Quando os caminhoneiros abandonaram o trabalho, a empresa diz que parte do concreto já em processo de entrega foi inutilizado. Os motoristas devolveram os caminhões às instalações da empresa, alguns dos quais com cargas parciais ou completas a bordo. Como resultado da greve, o concreto endureceu nos caminhões e teve que ser quebrado antes de ser removido, diz a empresa.

A Glacier diz que perdeu $ 100.000 por não cumprir um contrato no dia da greve e também reivindica danos adicionais. A empresa diz que conseguiu fazer o trabalho previamente agendado na semana seguinte.

A Suprema Corte de Washington decidiu contra o sindicato em dezembro de 2021, dizendo que qualquer perda concreta foi “incidental a uma greve possivelmente protegida por lei federal”.

O advogado do Departamento de Justiça, Vivek Suri, argumentando em nome do governo Biden, disse que o processo da empresa de concreto deveria prosseguir no tribunal estadual com base no fato de que os grevistas não tomaram precauções razoáveis. Tanto os juízes liberais quanto os conservadores pareciam receptivos a seu argumento.

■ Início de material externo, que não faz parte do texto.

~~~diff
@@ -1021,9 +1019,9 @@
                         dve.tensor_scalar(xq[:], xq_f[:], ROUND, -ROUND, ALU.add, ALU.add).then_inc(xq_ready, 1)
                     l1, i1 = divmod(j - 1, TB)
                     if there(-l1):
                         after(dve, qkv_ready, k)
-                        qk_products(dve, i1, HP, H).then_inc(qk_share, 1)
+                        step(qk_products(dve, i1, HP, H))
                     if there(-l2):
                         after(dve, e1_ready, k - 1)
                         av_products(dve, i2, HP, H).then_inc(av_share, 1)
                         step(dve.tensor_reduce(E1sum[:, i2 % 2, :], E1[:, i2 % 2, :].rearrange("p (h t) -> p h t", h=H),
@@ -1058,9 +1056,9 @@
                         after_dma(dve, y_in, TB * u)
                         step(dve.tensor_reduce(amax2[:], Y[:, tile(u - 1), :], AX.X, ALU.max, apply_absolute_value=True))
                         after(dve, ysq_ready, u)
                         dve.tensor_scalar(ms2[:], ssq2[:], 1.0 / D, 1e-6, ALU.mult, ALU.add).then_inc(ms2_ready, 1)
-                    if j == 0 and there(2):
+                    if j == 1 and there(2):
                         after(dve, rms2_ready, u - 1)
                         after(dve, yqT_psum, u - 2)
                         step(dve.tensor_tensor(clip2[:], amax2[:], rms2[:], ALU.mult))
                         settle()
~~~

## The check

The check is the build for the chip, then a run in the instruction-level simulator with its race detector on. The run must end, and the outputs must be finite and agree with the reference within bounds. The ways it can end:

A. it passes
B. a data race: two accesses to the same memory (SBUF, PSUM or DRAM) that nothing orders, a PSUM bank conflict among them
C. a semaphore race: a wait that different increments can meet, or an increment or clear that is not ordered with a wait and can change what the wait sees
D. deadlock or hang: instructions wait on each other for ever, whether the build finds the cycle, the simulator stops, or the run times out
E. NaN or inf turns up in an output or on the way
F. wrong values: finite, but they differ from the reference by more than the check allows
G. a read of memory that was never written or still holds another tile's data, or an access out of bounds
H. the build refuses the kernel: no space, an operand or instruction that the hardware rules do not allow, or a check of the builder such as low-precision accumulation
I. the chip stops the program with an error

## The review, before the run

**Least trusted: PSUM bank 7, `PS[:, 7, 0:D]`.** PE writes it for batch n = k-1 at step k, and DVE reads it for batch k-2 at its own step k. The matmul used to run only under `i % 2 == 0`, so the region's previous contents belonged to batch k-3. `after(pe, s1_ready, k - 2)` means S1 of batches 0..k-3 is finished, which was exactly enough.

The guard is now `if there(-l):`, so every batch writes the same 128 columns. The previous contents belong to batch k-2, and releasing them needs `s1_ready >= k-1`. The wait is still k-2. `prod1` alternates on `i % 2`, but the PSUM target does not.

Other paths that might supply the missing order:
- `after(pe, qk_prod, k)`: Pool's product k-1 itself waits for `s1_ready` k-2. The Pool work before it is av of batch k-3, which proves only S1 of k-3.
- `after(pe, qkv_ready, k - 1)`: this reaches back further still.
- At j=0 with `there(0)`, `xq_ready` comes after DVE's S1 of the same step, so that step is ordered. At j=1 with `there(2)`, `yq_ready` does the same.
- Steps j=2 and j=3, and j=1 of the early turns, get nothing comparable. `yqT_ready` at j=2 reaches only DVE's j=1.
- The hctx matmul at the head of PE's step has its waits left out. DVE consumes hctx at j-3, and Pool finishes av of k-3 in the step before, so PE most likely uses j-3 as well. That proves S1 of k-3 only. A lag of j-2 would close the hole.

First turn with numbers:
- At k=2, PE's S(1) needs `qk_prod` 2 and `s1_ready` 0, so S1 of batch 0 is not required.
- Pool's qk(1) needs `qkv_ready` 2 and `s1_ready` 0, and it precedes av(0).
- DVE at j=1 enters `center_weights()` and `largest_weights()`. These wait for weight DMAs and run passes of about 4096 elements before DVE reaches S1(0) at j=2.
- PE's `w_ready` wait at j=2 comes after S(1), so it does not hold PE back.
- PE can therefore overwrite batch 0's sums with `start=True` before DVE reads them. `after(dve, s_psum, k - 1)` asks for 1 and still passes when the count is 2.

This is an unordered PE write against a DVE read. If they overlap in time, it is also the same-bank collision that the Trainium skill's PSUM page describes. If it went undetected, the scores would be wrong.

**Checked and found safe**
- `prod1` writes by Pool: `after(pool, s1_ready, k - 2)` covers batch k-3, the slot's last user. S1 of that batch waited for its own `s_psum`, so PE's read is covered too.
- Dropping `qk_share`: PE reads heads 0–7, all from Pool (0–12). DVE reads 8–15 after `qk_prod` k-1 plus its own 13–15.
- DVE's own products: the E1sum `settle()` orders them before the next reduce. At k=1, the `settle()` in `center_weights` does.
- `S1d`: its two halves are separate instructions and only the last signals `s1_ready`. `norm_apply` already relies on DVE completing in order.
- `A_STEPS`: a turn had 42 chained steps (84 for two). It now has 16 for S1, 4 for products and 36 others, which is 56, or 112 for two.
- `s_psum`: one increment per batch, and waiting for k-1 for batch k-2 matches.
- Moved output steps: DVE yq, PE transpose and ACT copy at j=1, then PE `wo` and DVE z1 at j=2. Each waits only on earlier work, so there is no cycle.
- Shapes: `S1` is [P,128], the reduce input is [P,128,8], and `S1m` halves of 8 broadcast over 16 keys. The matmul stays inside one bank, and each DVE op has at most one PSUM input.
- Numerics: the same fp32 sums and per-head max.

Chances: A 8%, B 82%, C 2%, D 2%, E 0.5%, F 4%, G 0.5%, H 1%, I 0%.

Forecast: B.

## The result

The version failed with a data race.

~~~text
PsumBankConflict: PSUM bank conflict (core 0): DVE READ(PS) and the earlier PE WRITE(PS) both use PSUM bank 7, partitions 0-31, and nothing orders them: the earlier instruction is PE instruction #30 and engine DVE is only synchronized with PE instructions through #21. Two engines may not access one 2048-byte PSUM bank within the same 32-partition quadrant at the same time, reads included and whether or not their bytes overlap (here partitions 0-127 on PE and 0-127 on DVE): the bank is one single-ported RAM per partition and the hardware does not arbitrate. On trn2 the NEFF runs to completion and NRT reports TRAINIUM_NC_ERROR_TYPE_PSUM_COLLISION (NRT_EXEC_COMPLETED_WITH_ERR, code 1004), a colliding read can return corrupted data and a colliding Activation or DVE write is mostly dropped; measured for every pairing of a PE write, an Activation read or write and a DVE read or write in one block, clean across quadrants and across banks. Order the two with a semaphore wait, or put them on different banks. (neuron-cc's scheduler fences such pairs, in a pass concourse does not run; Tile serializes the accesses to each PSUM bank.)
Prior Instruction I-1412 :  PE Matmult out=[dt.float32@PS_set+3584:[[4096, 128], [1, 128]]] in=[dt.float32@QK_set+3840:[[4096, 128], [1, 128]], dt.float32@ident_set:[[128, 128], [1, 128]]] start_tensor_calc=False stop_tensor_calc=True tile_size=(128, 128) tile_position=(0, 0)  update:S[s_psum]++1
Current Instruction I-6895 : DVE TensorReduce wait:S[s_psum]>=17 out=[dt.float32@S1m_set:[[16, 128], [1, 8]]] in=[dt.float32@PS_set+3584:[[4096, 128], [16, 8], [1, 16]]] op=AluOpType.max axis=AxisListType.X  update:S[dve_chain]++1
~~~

Para complicar ainda mais as coisas, o Conselho Nacional de Relações Trabalhistas emitiu uma reclamação após a decisão do tribunal estadual, acusando a empresa de práticas trabalhistas injustas e dizendo que as ações dos motoristas eram “indiscutivelmente protegidas”.

Suri disse que os juízes não precisam decidir se as ações do conselho significam que o caso do tribunal estadual deve ser suspenso até que a investigação seja concluída.

A Glacier é representada por Noel Francisco, que atuou como procurador-geral durante o governo Trump. Ele escreveu em documentos judiciais que a lei federal não protege “a destruição intencional de propriedade” ou “conduta relacionada à greve que não inclui precauções razoáveis ​​para proteger a propriedade do empregador, muito menos a destrói deliberadamente”.

A empresa é apoiada por grupos empresariais e antissindicais, incluindo a Câmara de Comércio dos EUA, que disse em um comunicado que a decisão do tribunal estadual de que a destruição intencional de propriedade pode ser considerada uma atividade protegida entra em conflito com o precedente da Suprema Corte dos EUA.

Vários grupos trabalhistas e sindicatos apóiam os Teamsters. Em um resumo, a United Brotherhood of Carpenters and Joiners of America e o Service Employees International Union disseram que o processo atual para avaliar se as disputas trabalhistas no tribunal estadual são superadas pela lei federal, que remonta a uma decisão da Suprema Corte de 1959, “serviu para proteger os direitos dos empregados trabalhistas de negociar coletivamente e fazer greve legalmente na busca de melhores salários, benefícios e condições de trabalho”.